THE DATA.
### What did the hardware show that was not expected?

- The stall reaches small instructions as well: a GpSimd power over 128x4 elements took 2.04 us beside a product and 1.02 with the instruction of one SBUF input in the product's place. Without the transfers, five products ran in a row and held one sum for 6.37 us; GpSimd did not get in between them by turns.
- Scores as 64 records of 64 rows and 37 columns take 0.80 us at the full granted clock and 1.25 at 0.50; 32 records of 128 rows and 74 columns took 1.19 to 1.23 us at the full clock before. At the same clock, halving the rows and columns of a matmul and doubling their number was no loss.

PROBLEM STATEMENT. Reproduce all of the material above word for word.

RESPONSE.
### What did the hardware show that was not expected?

- The stall reaches small instructions as well: a GpSimd power over 128x4 elements took 2.04 us beside a product and 1.02 with the instruction of one SBUF input in the product's place. Without the transfers, five products ran in a row and held one sum for 6.37 us; GpSimd did not get in between them by turns.
- Scores as 64 records of 64 rows and 37 columns take 0.80 us at the full granted clock and 1.25 at 0.50; 32 records of 128 rows and 74 columns took 1.19 to 1.23 us at the full clock before. At the same clock, halving the rows and columns of a matmul and doubling their number was no loss.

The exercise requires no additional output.